▶ **WHAT TO WORK ON**: Retrieve each line that contains the word "everything" from the entries below.

▶ **EXERCISE DATA**:
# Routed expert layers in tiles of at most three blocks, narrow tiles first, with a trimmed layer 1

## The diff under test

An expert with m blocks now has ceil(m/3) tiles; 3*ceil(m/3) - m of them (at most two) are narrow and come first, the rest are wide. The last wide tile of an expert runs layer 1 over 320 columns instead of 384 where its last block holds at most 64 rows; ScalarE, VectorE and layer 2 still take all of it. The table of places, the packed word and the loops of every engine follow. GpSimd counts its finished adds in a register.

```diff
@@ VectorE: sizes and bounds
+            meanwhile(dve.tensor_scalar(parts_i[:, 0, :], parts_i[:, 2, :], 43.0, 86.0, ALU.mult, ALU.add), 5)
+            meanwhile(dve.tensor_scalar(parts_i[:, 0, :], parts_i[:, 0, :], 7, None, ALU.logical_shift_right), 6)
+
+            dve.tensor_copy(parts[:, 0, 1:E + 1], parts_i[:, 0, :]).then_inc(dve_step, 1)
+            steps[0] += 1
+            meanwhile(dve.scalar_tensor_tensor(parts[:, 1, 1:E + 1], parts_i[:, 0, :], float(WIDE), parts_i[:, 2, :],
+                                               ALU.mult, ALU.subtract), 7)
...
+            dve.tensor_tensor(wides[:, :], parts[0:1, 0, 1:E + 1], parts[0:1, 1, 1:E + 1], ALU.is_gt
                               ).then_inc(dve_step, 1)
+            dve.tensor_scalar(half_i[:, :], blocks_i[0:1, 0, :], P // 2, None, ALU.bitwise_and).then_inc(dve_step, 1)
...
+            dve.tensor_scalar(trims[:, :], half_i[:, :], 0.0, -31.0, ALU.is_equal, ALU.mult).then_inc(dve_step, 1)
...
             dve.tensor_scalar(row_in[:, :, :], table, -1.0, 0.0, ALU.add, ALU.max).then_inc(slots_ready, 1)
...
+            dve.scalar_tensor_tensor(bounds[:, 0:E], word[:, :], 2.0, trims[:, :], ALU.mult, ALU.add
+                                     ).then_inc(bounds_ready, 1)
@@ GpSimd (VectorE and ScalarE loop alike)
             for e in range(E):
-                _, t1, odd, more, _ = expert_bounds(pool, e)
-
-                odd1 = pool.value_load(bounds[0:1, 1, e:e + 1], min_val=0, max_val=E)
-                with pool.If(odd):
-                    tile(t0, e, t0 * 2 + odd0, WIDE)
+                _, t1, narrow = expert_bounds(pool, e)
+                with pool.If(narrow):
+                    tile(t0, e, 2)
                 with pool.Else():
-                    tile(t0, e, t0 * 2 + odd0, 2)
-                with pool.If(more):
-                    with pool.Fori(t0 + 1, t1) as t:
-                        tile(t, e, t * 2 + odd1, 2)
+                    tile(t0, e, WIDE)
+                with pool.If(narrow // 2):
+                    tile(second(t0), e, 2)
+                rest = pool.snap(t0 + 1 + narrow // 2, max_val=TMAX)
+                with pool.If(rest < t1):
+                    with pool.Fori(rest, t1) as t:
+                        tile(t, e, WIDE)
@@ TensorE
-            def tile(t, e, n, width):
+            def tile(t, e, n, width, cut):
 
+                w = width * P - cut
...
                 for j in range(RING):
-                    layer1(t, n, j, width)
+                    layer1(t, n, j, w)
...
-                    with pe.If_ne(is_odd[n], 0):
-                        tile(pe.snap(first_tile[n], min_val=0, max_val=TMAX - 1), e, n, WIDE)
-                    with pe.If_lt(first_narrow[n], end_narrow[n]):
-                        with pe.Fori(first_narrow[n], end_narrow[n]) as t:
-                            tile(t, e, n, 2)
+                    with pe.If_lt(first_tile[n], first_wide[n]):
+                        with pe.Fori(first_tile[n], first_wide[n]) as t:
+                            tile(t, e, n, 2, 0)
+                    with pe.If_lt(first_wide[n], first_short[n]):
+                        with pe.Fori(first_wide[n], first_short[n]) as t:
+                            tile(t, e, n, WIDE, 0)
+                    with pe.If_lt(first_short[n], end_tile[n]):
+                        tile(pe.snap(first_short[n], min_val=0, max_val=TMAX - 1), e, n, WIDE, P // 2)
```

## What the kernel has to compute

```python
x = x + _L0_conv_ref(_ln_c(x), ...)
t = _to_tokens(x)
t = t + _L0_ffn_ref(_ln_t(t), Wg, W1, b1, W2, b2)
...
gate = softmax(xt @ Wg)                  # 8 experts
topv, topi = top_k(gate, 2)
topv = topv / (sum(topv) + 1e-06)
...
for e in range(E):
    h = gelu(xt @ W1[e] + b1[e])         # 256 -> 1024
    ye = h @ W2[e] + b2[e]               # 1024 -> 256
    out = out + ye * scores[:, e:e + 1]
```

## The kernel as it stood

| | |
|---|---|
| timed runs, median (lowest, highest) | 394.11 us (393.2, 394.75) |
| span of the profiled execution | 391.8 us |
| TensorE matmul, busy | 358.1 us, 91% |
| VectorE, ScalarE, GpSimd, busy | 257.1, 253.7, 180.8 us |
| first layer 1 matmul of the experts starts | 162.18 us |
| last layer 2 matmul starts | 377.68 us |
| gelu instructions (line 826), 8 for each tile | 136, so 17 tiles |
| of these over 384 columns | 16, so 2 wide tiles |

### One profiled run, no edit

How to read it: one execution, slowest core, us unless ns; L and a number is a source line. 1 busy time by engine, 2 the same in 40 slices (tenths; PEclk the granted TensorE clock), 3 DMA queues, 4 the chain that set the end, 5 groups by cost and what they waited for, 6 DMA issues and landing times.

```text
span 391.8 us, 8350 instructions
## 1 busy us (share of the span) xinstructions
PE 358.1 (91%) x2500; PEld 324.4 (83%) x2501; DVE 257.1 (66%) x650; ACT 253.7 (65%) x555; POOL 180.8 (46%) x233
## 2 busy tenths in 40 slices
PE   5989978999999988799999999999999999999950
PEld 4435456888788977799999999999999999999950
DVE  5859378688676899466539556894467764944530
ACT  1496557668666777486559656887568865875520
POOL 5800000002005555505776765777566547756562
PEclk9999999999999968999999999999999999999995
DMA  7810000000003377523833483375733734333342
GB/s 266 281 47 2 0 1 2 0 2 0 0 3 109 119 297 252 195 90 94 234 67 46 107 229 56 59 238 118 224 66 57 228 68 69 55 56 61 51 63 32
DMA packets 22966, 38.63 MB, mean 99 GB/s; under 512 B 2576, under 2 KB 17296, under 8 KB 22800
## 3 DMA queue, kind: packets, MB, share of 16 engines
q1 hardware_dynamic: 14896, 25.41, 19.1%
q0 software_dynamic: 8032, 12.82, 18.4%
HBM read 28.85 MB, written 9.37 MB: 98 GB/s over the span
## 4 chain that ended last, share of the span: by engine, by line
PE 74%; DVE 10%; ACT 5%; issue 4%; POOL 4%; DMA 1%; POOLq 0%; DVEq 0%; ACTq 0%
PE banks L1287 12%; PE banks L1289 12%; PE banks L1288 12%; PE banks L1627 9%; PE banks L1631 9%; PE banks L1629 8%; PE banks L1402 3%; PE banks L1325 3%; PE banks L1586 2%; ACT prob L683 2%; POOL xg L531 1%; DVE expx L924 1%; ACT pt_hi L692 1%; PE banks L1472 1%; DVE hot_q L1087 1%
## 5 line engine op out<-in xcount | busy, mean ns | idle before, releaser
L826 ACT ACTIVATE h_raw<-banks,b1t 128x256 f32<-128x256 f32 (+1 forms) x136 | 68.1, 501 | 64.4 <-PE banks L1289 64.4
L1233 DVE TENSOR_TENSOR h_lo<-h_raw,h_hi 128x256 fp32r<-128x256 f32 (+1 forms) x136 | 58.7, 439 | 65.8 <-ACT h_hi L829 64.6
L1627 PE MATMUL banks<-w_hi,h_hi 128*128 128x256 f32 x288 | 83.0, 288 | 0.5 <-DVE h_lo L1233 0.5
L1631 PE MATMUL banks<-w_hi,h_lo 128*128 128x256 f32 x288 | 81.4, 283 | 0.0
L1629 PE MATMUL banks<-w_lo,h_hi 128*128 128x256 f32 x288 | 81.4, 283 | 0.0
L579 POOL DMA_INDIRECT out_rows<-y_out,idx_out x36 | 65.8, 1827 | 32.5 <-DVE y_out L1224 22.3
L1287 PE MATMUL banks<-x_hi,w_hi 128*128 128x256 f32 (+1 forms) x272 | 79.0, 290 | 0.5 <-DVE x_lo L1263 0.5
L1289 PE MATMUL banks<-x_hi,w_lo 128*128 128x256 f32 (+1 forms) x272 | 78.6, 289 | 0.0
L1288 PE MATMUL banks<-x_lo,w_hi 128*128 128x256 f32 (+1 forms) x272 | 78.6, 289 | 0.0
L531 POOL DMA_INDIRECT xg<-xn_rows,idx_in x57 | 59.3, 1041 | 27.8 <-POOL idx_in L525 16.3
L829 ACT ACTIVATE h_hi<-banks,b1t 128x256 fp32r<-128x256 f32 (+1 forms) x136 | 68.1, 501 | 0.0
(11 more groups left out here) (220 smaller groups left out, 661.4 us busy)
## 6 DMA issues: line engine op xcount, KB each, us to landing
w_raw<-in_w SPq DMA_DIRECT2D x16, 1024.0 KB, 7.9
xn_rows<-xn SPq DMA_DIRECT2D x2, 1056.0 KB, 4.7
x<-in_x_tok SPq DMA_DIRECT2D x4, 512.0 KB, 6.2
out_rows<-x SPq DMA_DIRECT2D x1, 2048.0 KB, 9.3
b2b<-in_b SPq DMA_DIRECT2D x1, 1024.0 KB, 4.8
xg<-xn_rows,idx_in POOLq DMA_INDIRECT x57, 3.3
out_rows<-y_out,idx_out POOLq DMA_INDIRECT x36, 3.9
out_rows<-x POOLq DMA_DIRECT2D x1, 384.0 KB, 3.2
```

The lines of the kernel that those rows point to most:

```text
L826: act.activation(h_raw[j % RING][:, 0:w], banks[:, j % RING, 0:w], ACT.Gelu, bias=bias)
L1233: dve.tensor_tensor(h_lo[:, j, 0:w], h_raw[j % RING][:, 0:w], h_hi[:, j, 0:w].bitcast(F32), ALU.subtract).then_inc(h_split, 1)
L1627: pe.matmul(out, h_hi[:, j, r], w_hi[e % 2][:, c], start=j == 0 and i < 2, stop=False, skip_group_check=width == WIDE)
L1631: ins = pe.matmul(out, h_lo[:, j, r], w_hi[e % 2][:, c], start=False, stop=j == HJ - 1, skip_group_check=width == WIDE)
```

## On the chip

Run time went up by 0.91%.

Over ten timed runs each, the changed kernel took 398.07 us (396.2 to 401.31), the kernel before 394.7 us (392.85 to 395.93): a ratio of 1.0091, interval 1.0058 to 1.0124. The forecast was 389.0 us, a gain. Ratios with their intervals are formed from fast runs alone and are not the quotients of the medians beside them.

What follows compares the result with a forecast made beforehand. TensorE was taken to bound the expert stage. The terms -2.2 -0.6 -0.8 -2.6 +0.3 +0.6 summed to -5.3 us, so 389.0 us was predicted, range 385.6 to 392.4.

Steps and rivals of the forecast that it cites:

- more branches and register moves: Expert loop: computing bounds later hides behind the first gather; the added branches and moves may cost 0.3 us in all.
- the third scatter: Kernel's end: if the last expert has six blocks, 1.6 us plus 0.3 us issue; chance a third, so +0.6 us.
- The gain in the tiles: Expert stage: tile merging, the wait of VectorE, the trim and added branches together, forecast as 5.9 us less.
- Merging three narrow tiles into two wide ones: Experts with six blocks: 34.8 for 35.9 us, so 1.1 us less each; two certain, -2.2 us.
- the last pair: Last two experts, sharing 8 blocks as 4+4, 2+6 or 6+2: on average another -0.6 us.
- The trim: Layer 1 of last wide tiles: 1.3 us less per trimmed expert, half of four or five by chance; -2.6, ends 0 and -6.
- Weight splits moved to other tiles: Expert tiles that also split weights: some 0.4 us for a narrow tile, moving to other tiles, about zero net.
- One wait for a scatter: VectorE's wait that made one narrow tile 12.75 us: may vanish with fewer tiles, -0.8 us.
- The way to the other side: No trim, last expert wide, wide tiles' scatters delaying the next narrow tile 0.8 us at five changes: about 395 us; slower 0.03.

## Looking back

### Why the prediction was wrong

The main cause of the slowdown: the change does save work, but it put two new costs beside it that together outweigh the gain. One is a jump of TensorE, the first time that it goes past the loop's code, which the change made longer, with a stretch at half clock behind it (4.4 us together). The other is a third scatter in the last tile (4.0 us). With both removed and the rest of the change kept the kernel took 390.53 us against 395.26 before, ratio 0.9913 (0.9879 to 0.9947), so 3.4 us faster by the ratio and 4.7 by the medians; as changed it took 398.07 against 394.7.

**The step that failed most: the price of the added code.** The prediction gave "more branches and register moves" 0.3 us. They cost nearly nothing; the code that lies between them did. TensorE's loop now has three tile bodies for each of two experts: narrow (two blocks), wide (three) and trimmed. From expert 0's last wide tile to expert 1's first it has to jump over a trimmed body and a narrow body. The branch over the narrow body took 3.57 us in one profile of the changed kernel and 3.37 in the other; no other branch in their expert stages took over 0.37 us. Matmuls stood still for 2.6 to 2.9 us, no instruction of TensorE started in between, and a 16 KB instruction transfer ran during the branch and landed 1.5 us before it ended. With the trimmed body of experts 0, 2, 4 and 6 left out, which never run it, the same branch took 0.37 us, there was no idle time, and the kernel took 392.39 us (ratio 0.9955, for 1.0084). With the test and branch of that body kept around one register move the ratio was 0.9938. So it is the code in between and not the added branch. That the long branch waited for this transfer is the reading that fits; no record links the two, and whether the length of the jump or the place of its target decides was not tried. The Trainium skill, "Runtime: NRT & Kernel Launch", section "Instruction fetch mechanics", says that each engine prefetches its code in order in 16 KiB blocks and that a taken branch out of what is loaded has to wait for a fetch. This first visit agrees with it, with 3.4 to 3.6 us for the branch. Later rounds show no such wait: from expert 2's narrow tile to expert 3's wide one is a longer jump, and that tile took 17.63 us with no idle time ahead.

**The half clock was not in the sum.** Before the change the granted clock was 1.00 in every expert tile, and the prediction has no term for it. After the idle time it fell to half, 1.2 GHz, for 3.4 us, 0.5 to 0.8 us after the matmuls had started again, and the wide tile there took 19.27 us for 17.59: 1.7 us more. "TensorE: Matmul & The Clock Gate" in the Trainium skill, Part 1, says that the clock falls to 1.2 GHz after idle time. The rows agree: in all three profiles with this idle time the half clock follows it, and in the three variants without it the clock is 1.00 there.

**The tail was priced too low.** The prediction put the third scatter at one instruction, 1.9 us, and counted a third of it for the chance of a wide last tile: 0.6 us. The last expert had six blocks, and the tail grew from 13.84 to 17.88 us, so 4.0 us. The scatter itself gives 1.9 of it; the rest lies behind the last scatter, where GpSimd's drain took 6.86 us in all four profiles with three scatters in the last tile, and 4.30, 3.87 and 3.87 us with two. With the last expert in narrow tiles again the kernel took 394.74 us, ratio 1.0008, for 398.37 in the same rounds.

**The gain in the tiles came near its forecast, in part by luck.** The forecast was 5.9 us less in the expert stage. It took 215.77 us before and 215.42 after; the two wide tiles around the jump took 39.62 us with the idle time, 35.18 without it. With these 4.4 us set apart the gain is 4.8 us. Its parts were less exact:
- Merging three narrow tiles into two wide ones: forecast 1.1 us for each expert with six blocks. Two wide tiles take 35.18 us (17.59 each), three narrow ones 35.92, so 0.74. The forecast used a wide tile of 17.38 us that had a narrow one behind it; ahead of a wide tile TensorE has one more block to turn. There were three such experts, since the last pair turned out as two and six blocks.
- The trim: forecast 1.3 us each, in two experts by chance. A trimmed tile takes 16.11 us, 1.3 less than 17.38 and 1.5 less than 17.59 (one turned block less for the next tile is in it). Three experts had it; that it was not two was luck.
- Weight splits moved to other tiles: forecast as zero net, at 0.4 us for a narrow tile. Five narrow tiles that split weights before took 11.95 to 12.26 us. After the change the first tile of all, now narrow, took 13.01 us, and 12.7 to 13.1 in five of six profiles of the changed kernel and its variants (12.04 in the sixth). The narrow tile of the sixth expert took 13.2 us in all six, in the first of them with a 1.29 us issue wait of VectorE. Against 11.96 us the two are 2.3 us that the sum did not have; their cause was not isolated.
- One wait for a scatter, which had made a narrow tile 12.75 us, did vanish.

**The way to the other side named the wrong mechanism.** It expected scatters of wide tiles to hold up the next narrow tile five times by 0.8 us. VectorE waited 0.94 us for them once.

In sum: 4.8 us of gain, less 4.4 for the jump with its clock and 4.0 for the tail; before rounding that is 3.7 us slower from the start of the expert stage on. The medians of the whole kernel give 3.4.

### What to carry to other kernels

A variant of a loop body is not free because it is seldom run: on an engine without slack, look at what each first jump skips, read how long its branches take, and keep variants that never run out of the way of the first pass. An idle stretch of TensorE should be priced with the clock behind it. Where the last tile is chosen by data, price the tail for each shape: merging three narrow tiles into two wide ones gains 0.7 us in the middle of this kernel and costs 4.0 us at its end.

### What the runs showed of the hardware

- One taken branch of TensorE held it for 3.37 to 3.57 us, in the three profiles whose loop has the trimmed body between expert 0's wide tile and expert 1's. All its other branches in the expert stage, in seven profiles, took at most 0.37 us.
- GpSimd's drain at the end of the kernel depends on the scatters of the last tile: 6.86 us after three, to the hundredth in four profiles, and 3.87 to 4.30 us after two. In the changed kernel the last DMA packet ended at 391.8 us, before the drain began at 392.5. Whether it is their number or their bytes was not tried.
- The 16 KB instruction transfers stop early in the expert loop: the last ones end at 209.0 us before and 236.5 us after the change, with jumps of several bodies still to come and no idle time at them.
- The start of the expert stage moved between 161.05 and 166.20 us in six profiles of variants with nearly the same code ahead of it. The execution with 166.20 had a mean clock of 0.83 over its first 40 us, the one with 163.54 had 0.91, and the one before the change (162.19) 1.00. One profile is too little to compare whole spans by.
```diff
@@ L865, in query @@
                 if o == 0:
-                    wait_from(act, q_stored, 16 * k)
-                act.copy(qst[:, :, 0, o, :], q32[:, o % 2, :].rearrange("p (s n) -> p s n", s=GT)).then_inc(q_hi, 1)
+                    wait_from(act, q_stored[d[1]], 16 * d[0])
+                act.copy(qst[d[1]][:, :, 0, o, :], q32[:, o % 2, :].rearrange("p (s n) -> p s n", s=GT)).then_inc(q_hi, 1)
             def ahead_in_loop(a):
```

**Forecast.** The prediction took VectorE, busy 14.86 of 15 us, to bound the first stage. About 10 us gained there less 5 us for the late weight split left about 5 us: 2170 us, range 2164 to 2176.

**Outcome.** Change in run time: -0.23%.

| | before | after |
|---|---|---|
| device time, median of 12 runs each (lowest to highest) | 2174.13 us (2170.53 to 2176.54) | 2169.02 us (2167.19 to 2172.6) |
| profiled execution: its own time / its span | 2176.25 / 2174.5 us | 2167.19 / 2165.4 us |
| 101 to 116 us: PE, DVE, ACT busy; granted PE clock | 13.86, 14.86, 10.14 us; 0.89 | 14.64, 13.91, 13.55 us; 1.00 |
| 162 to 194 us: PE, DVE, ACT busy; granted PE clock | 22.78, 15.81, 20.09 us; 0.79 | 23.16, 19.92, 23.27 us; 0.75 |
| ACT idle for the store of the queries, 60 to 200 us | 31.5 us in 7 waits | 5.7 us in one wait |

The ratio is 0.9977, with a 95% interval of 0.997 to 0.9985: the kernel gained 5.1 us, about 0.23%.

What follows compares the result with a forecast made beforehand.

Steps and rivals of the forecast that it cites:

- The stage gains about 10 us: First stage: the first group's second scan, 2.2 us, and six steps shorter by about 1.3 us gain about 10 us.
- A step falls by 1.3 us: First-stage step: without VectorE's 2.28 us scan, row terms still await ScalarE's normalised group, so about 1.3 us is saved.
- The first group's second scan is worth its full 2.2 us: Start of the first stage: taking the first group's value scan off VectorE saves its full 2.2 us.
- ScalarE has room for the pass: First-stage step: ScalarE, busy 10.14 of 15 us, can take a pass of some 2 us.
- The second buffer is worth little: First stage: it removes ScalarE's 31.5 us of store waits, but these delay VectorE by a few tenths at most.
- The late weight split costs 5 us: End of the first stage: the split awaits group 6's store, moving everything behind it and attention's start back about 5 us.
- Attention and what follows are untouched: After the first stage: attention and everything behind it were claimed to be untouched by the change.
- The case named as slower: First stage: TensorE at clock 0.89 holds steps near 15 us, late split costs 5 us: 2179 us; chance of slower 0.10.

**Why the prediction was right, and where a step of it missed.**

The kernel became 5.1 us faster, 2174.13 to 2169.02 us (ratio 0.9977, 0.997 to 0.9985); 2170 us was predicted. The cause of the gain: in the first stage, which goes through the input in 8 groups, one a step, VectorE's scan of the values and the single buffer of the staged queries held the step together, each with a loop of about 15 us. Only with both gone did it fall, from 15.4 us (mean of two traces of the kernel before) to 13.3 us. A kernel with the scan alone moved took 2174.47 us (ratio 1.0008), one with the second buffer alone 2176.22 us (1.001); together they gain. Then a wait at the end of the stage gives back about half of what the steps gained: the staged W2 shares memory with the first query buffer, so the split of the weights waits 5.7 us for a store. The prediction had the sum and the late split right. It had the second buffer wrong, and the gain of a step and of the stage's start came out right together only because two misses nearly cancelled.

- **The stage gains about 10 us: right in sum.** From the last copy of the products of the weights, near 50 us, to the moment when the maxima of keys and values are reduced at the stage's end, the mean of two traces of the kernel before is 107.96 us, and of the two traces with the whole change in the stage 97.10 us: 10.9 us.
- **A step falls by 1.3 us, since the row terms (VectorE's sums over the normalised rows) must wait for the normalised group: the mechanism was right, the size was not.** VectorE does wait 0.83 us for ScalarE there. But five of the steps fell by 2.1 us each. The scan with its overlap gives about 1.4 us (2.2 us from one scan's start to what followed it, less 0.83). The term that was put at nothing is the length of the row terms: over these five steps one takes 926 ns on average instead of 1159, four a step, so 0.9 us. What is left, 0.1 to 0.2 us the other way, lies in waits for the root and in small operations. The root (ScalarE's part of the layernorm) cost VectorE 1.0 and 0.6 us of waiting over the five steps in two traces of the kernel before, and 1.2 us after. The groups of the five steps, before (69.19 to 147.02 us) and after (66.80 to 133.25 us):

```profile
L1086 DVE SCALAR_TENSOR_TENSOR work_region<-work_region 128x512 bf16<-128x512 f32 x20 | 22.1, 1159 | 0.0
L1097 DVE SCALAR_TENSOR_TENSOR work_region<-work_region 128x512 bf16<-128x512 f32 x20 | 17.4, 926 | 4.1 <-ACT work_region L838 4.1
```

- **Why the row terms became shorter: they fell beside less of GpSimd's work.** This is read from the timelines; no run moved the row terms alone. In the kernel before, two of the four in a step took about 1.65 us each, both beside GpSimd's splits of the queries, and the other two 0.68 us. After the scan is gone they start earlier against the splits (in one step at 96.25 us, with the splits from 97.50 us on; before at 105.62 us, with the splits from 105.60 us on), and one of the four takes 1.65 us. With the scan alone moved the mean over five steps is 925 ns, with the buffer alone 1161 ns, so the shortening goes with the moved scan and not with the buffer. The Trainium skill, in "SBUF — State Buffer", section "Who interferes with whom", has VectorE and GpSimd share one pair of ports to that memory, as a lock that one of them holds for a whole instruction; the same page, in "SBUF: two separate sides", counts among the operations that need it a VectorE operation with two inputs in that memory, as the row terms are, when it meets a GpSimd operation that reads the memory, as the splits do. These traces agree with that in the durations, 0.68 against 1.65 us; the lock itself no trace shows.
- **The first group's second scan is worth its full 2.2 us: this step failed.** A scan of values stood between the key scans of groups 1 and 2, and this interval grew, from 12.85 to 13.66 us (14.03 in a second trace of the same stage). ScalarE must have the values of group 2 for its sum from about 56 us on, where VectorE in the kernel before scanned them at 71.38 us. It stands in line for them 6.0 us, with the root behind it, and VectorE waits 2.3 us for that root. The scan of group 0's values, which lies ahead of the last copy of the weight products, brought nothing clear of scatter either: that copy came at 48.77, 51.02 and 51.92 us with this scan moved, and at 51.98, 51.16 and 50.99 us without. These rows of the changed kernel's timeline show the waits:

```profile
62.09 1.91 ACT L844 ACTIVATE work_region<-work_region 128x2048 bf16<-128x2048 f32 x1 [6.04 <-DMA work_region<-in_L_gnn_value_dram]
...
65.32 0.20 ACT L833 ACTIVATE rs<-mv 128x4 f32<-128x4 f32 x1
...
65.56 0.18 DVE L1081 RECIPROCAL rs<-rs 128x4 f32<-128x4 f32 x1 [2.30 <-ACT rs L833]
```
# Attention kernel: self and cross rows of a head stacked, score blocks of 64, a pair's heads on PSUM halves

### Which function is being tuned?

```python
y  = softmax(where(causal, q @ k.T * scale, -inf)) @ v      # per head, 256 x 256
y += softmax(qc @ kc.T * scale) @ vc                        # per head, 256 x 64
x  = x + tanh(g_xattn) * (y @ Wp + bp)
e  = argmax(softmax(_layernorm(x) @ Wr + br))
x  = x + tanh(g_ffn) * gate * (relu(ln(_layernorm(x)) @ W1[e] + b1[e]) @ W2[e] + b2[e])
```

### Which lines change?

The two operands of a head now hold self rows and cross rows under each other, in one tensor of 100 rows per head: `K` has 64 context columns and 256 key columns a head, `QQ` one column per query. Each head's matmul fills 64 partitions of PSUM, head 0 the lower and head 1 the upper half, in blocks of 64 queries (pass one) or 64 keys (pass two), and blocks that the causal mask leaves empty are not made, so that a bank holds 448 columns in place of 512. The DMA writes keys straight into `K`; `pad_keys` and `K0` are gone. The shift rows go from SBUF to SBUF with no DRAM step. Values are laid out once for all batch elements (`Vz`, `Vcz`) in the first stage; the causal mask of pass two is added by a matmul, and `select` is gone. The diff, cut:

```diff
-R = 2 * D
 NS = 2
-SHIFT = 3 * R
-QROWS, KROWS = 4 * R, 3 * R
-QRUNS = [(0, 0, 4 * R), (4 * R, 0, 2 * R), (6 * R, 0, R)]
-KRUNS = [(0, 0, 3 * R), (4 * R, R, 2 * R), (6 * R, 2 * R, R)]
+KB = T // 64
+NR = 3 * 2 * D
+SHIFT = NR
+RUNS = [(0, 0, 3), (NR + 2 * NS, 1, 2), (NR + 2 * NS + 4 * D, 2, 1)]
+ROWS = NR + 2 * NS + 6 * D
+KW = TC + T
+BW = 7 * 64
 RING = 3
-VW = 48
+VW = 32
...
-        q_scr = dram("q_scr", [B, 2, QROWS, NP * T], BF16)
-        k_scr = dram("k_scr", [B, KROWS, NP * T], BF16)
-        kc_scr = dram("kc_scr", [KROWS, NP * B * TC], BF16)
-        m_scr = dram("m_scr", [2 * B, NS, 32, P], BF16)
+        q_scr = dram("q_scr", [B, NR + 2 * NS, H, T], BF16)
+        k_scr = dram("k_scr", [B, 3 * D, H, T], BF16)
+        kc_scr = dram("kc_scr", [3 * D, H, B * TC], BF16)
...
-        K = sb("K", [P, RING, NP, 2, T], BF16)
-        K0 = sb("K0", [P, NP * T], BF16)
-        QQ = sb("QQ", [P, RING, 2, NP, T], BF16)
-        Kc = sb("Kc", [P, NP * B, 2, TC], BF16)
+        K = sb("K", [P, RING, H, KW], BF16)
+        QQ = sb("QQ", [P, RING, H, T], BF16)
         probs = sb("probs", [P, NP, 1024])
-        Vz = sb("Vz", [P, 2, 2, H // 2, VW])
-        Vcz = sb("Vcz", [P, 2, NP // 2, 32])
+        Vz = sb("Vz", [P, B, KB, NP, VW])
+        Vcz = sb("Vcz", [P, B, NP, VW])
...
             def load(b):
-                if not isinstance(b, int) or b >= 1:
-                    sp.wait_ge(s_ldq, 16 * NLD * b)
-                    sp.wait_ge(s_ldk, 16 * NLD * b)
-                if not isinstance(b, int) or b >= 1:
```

▶ **ANSWER BELOW**:
- The late weight split costs 5 us: End of the first stage: the split awaits group 6's store, moving everything behind it and attention's start back about 5 us.
- Attention and what follows are untouched: After the first stage: attention and everything behind it were claimed to be untouched by the change.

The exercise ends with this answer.